Abstract:
Automotive and industrial applications are continuously raising the bar in terms of high current capability expectations from semiconductor devices functioning in today’s world. Compliance to these specifications is posing a great challenge for test engineers in terms of having to produce high quality production test solutions for these devices. Even though high current sustainability requirements are continuously increasing, the industry has simultaneously been following a different route by pushing for higher and higher pin-count System-On-A-Chip devices intended for mixed signal and high speed applications. This diverse path has often given a tendency for automated test equipment supply companies to opt for instrumentation that either focuses on supporting multi-channel instrumentation or on supporting high current Source and/or Sink capabilities. If high current ATE support is followed, testing instruments nowadays tend to provide either high current or high voltage flexibility, but rarely do they support high power. This restricts the available possibilities to choose from when developing robust test solutions. Stacking of instrumentation and channel merging seems to have become the norm to be able to comply with either higher voltage supply or higher current supply, respectively.
Automated Test Equipment intended for high performance digital and SoIC devices, like the UltraFlex Test System or the J750, generally suffers from these high power limitations for most of its allocated testing instrumentation. In order to sustain high current levels greater than 4 Amps, hybrid test methodologies, using both tester internal capabilities and external hardware expansions, need to be involved. These practices can be charted at the expense of reducing the number of available channels, where multi-site parallelism is typically impacted as well. Out of the available ATE instrumentation, the 4-quadrant analog VI instruments seem to be generally chosen when needing to comply with these high current specifications due to its typical high number of channels available.

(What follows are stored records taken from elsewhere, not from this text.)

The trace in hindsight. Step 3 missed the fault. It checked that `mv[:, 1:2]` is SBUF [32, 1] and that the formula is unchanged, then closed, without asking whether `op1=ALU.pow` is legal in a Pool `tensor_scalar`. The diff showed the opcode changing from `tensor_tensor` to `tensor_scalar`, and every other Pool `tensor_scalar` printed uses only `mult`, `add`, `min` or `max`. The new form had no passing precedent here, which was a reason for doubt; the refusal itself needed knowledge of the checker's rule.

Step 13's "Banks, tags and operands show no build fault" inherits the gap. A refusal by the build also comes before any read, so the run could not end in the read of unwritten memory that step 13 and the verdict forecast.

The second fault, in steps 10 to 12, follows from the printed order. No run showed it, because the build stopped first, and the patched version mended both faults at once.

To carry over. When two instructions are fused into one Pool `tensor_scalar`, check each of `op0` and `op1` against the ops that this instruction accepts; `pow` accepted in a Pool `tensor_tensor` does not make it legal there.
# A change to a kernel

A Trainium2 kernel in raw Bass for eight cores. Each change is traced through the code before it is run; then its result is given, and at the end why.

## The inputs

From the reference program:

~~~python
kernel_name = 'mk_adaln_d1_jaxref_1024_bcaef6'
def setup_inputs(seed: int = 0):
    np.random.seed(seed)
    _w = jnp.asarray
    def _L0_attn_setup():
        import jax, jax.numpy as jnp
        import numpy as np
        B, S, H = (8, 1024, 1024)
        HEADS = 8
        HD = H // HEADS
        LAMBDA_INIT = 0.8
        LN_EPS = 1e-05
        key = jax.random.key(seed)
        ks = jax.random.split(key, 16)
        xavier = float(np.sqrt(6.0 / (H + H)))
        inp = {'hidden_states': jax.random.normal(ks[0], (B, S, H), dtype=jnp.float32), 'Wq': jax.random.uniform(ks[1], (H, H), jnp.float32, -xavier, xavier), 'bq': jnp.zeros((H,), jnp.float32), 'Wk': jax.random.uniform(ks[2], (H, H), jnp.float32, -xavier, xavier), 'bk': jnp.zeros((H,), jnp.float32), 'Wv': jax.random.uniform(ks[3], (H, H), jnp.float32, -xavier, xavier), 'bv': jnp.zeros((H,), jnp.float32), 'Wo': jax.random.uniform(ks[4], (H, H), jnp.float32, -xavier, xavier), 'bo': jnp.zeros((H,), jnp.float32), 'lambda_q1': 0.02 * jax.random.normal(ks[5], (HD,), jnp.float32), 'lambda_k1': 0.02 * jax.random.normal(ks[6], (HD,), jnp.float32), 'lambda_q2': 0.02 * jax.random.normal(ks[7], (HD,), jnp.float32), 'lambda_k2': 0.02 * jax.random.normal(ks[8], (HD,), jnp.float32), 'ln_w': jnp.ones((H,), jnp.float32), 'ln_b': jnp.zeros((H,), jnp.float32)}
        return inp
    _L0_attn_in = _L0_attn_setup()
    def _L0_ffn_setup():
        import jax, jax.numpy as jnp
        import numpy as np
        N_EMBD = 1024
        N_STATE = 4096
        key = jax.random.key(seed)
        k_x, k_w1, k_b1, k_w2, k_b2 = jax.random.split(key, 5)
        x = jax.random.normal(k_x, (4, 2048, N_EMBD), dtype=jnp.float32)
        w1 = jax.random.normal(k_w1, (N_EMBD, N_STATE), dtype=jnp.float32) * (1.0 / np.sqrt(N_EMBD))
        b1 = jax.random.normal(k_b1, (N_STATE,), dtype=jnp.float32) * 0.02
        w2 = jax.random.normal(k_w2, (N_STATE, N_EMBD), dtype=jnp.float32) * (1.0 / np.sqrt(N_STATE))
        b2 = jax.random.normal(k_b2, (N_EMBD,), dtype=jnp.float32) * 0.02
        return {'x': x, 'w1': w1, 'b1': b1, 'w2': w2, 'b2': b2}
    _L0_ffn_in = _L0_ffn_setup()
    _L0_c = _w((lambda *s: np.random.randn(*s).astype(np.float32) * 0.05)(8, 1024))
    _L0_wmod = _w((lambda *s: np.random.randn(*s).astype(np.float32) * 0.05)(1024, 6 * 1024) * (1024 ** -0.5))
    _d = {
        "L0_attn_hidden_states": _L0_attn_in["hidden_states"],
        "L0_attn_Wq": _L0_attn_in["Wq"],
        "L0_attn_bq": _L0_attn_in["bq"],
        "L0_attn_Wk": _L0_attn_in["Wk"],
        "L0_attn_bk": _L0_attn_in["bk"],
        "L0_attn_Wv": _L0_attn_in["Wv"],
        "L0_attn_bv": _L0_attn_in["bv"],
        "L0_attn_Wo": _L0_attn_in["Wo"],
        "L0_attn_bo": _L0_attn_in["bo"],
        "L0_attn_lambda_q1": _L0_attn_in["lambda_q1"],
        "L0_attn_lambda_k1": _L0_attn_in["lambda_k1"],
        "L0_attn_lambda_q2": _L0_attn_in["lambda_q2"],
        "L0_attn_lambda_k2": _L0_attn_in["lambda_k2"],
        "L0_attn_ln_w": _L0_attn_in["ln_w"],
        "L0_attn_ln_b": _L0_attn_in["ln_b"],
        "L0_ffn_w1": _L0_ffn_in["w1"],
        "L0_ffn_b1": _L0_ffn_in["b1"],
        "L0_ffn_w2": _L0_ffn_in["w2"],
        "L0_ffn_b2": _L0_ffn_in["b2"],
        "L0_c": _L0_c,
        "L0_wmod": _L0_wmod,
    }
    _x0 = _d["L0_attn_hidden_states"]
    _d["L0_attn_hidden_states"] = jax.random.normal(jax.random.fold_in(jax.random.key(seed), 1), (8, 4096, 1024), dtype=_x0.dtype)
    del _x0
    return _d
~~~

Using the Ultra Flex test system as an example, our team at Texas Instruments has developed a test technique to Force and/or Sink more than 4 Amps by making use of an external network topology that gangs multiple DCVI channels. Even though the maximum capability per DCVI channel is typically between 1 and 2 Amps, a software merge at the tester side is generally permitted by merging 2 channels to extend the current capability up to 4 Amps. Greater current levels than these can only be attained by doing a hardware gang of 2 pairs of 2-software-merged-channels by using the special network topology to be discussed in this presentation. When recurring to this method, precautions need to be taken to restrict the high current flow to only one direction, which should at all times be flowing from the slave-pair to the master-pair. This routine also needs to make sure that voltage is kept at a very low level by balancing the VI curve appropriately to avoid exceeding instrumentation power spec’d requirements.
This paper intends to explore in detail all hardware and software implications and considerations that need to be taken into account when developing application testing solutions that make use of this high current source and sink technique. Besides providing guidance on how to implement this methodology, various examples and an application case study for the UltraFlex test system will be discussed.